El hombre era muy religioso y de principios estrictos. Formó una familia numerosa. Cuando se divorció, por falta de dinero de la madre, obtuvo la custodia de los menores. Pero un día la rabia lo llevó a cometer el peor de los crímenes. Su espeluznante testimonio, las últimas palabras de los pequeños y el llanto del jurado cuando lo condenó.

Como todos los días a las siete en punto de la tarde sonó el teléfono en la casa de los Jones en Red Bank, en el estado de Carolina del sur, Estados Unidos.

Atendió Timothy, 31, divorciado y padre a cargo de 5 hijos. Del otro lado de la línea, estaba su exmujer Amber Kyzer de 29 años. Detrás de la voz agitada de su exmarido ella podía escuchar un barullo no habitual. Oyó que Nahtahn, que tenía 6 años y era el segundo de sus hijos, lloraba. Pidió hablar con él. Nahtahn apenas podía enhebrar las palabras, estaba sin aliento.

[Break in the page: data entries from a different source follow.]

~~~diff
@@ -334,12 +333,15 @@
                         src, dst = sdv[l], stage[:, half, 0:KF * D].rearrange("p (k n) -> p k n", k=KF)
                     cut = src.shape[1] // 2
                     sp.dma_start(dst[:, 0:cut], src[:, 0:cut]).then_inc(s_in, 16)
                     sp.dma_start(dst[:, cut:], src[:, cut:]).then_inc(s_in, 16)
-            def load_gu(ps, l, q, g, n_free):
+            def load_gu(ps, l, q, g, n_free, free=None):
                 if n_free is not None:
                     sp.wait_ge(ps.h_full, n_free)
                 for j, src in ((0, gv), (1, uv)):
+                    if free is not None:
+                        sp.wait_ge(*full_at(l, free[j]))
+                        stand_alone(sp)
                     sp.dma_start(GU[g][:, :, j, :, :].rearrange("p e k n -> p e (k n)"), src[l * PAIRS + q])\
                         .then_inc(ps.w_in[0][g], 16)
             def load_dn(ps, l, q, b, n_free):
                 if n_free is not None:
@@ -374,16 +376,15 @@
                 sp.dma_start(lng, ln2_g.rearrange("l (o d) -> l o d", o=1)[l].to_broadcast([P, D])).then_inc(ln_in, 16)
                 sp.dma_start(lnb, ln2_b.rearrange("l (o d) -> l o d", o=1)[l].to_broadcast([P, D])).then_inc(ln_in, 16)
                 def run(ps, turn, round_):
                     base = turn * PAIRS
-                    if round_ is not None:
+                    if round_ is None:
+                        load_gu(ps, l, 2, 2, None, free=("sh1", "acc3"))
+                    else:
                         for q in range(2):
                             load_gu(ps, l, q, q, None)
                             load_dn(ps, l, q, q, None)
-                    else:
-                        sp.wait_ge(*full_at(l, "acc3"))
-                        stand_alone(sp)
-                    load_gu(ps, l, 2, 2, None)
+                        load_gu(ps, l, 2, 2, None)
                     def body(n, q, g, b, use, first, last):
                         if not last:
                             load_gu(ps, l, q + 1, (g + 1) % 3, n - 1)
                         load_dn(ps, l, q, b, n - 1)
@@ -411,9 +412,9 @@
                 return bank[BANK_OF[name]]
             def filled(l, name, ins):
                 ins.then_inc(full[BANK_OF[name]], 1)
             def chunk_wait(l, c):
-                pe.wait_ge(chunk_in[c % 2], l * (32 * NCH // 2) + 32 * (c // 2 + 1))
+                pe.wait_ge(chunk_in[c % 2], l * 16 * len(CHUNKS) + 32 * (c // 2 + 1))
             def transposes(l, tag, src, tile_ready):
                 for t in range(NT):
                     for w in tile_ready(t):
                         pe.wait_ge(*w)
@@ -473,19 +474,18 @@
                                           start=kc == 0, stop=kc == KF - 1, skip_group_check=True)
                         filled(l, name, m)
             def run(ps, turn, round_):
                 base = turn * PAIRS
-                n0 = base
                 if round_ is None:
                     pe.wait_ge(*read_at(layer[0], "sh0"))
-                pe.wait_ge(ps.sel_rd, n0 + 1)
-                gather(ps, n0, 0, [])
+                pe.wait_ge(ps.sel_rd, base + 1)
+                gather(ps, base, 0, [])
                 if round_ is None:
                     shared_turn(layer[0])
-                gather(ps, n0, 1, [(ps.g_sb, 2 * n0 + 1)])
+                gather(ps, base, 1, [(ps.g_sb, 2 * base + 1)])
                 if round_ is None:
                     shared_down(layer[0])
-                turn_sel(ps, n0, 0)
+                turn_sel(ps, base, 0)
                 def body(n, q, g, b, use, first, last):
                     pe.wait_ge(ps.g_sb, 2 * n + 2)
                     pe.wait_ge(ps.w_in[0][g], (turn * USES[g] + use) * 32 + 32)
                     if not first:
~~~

Amber oía que Timothy gritaba enojado porque Nahtahn había provocado, un rato antes, un corte de energía eléctrica. El pequeño le contó angustiado a su madre que había sido sin querer: “Mamá, no fue a propósito te lo aseguro…”. Amber intentó calmarlo: “Te creo hijo, tranquilo”. Pero su respiración no se recuperaba.

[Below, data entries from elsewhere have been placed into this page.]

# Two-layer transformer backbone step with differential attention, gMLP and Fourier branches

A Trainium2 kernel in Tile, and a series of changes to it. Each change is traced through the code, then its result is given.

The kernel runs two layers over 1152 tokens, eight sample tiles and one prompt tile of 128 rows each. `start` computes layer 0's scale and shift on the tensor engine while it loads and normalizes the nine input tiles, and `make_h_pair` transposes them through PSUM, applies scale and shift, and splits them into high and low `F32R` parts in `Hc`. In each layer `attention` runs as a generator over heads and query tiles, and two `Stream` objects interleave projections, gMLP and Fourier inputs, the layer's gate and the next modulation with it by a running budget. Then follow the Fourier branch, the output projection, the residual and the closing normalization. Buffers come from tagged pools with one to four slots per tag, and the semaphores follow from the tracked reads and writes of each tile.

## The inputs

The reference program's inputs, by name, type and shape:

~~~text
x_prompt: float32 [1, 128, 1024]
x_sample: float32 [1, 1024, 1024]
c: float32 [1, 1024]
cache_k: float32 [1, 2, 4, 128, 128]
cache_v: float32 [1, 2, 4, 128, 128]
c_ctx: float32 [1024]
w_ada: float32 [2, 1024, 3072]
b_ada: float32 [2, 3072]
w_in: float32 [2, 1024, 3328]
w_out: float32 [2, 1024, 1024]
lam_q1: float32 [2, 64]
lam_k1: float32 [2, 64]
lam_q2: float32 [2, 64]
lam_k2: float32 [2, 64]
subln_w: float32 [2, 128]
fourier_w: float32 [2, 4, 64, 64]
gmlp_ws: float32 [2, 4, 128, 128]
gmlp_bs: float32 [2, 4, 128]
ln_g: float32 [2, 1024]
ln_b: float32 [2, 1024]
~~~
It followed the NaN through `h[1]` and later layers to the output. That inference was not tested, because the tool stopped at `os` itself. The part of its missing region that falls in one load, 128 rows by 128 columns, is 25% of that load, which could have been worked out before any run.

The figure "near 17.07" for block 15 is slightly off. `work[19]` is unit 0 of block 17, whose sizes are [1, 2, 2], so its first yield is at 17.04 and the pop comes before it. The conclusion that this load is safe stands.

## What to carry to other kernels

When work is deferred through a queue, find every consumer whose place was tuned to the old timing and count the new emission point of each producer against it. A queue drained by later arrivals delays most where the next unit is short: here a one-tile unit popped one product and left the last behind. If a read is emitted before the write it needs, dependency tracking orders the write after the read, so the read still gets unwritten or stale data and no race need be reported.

Timothy, que escuchaba atentamente la conversación entre madre e hijo enloqueció, le quitó el teléfono a Nahtahn de las manos y vociferó: “¡¿Por qué vos siempre estás defendiendo a los chicos?! ¡¡Callate la puta boca!!”.

Acto seguido colgó. La llamada había durado apenas 3 minutos.

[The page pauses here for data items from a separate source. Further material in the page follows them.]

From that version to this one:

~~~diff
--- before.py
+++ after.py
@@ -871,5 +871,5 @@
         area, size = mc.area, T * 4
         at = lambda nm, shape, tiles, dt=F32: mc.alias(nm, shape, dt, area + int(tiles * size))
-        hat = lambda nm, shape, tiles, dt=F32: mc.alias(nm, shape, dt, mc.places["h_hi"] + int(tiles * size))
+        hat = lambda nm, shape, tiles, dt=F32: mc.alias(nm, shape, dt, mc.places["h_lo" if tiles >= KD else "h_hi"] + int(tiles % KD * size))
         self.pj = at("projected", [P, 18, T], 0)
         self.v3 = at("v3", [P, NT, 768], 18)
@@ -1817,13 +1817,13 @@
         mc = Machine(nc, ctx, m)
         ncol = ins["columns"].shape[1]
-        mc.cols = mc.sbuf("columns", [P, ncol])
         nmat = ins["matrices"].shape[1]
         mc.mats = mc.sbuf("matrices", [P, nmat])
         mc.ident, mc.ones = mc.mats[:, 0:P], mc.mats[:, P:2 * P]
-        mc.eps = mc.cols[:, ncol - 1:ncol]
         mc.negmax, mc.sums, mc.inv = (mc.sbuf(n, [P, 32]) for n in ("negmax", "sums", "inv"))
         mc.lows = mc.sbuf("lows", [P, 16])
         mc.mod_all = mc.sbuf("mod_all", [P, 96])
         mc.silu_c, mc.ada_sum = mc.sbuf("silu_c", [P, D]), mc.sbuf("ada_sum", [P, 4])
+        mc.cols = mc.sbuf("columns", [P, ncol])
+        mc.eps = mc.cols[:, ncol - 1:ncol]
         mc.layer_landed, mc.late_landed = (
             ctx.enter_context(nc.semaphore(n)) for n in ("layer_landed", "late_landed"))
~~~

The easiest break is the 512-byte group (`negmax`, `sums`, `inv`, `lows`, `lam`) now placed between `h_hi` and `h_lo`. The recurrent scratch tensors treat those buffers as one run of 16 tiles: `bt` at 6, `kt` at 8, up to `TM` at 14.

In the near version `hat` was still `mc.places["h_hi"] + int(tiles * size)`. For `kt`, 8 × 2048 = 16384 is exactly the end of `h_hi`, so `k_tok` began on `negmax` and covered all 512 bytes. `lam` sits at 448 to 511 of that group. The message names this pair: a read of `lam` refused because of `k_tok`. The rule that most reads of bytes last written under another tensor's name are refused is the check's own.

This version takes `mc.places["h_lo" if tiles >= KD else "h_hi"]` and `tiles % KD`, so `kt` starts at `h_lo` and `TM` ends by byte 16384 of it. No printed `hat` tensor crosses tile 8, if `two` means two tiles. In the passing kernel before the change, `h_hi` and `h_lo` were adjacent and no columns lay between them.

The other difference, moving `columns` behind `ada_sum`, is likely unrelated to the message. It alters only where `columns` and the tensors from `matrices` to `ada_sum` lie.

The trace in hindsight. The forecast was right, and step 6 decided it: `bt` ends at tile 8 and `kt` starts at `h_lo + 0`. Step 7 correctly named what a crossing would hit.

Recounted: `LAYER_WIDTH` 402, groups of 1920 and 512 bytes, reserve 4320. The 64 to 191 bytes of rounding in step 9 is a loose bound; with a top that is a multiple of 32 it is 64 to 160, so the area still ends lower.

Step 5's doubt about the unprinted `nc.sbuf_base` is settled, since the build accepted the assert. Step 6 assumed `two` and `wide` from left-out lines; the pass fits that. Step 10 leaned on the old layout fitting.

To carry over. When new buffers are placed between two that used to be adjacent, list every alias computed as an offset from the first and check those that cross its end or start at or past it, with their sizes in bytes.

Amber llamó 7 veces más, pero nadie respondió. Esa había sido la última vez que hablaría con sus hijos.

El infierno acababa de encenderse.

Era la tarde del jueves 28 de agosto de 2014 cuando se despertó el monstruo intramuros en el hogar de la familia Jones. Poco después de volver del colegio empezaron los problemas. El castigo a Nahtahn estaba en curso cuando llamó su madre. Había arrancado un par de horas antes.

Timothy Ray Jones Jr, así era su nombre completo, quería que su hijo escarmentara por haber provocado un peligroso cortocircuito jugando con los enchufes. Lo puso a hacer flexiones y sentadillas sin descanso en el medio del living. Finalmente, dice Timothy, lo mandó a la cama donde Nahtahn se desplomó… para siempre.

Caído Nahtahn su padre no llamó a emergencias, ni a la policía, ni a nadie. Mientras él elucubraba qué hacer, sus hijos contemplaban pasmados el cuerpo de Nahtahn. A la una de la mañana, Timothy quiso fumar. Se le habían acabado los cigarrillos. Le pidió a su hija mayor Merah, de 8 años, que fuera con él. Subieron a su auto Cadillac Escalade y manejó hasta un kiosco de la zona. Elías, de 7 años, quedó aterrado esperándolos, cerca de su hermano fallecido. Gabe (2) y Abigail Elaine (1), los más pequeños, dormían.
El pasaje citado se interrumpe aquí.